BB: We haven't talked about games. Maybe because we're "serious academics"?
EP: "in-between" spaces used for play
MS: mining the interstitial times
BG: companion to Key Table engaged with "in-between" work activities. That's the functionality of play. It's an attempt to work out potential approaches before settling on one.
NW: interesting places for play are places that are not pre-designed for play. "Doing the game" vs. "playing with the game."
MS: work involved in play -- is our culture just totally obsessed with work?
BB: Mac seen as too cartoon-like - being too playful can cause problems
EP: distinction btw. gaming and play?
MS: playful element like frosting on system
NW: how many of the demos were games?

Elizabeth Churchill: when does play get difficult and involve hard emotion?
BG: "play is work" misses what makes play special. by calling something "play" you can sneak in subversion
NW: what is the woman in the key table video playing WITH? The household, the table, the family
BB: Getting dragged off to football matches
Nicole ?: "play" vs. "flow"
MS: Maybe fun is best expressed as being in the "flow state"? Play is that period of engagement in the world where risk-taking is encouraged
Jane McGonigal: troubled by absence of games on panel. use games as entryway into technology.
BB: OSX: swirly interface
BG: mucking about is important because it has long term effects, b/c you learn from it and it changes your perspective. his design takes different structures (than games) to encourage play
Mike Boyle, U of Calgary: Role of fantasy in ubicomp and play?
BG: people fantasize all the time. but it's the way ubicomp is deployed. games help us take more slippy perspective. use ubicomp to add layers of fiction onto everyday objects. i might find out that cereal is not just genetically modified but eaten by...Harry Potter.
BB: "Dress for the person you want to be"
MS: demos link you to non-real world
Rob Hague, Cambridge: mobile phones cut down on games?
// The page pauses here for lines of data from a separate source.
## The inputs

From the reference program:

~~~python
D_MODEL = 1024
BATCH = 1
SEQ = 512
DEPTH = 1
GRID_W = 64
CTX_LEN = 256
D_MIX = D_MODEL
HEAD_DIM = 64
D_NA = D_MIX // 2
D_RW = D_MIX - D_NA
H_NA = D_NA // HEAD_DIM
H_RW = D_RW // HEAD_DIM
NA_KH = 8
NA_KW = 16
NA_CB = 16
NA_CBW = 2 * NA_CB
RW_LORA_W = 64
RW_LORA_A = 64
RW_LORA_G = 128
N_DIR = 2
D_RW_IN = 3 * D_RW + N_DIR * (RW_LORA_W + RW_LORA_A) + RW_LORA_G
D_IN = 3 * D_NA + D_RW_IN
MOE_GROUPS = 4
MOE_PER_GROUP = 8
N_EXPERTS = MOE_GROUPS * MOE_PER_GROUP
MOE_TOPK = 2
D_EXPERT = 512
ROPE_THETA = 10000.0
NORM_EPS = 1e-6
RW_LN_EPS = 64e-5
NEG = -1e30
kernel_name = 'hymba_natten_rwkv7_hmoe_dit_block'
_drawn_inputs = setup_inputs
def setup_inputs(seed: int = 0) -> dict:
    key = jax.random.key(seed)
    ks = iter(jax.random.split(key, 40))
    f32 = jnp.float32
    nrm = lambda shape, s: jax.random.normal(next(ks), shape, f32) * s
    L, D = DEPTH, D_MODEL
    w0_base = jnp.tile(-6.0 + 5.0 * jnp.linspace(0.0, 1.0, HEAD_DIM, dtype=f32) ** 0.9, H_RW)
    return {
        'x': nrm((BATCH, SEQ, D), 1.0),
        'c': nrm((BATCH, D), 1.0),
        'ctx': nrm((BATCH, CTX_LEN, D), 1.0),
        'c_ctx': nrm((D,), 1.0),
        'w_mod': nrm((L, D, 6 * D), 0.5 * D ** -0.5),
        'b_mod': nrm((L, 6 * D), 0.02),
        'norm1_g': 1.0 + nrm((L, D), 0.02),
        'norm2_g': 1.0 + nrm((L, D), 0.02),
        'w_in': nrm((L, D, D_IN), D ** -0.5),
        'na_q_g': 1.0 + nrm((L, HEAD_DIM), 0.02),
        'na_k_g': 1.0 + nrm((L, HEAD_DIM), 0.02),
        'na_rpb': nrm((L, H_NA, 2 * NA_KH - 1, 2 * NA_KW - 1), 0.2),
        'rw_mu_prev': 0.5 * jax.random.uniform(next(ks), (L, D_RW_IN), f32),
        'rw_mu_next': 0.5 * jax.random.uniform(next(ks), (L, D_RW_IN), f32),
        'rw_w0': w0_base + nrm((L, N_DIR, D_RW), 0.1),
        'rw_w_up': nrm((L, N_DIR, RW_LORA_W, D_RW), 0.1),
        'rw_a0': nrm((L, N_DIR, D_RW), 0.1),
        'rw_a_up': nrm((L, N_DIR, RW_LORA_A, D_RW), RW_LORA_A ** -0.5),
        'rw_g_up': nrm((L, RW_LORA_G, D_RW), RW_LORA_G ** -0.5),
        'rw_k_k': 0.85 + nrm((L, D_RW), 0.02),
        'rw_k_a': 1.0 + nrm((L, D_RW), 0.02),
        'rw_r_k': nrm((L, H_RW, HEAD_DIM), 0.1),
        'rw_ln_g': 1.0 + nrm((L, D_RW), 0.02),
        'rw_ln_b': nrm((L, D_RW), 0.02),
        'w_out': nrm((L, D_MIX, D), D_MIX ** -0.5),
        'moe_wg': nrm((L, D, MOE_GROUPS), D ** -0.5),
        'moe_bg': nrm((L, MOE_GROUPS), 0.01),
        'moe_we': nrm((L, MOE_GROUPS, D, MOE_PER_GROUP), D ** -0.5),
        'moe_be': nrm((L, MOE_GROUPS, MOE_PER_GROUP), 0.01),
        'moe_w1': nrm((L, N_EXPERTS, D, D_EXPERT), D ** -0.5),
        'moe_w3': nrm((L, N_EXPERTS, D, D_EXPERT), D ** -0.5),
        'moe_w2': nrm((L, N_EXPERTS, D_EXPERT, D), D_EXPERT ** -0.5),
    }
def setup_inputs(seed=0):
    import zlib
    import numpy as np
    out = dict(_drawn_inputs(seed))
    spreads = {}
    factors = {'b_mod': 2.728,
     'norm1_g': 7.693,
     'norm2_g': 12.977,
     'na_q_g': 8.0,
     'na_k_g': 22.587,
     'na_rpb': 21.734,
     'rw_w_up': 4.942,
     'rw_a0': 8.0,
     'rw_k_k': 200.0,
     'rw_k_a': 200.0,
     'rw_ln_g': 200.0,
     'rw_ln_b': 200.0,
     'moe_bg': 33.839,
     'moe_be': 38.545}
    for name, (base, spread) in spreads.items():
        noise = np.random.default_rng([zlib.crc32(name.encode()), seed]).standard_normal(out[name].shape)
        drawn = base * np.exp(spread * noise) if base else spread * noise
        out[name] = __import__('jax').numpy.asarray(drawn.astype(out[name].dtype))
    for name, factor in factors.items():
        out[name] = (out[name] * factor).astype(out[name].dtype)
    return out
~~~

NW: playing Tetris on the bus
BG: tired of focus on gaming in social situations. tired of idea that we need to be together for something to be valuable
Sha Xin Wei, Georgia Tech: Reminded of Fluxus experiments. Objects and infrastructures. Can we play with our infrastructure? Like the play of language with grammar and syntax [texting is teenagers dancing with words]. play constrained by infrastructure; playing without objects. does it have to be predicated on devices? Playground designer (Loren Hendricks?) using multiuse materials for play.
MS: what about audio processing? object is interaction
BB: a flatheaded screwdriver is better than a phillips head because there are more uses.
NW: what happens when the infrastructure breaks down? how do we design for breakdowns?
BG: desirability of seamlessness and "seamful" system: using gaps and breaks as resources for activity. using difficulties and breakdowns as oppty to explore.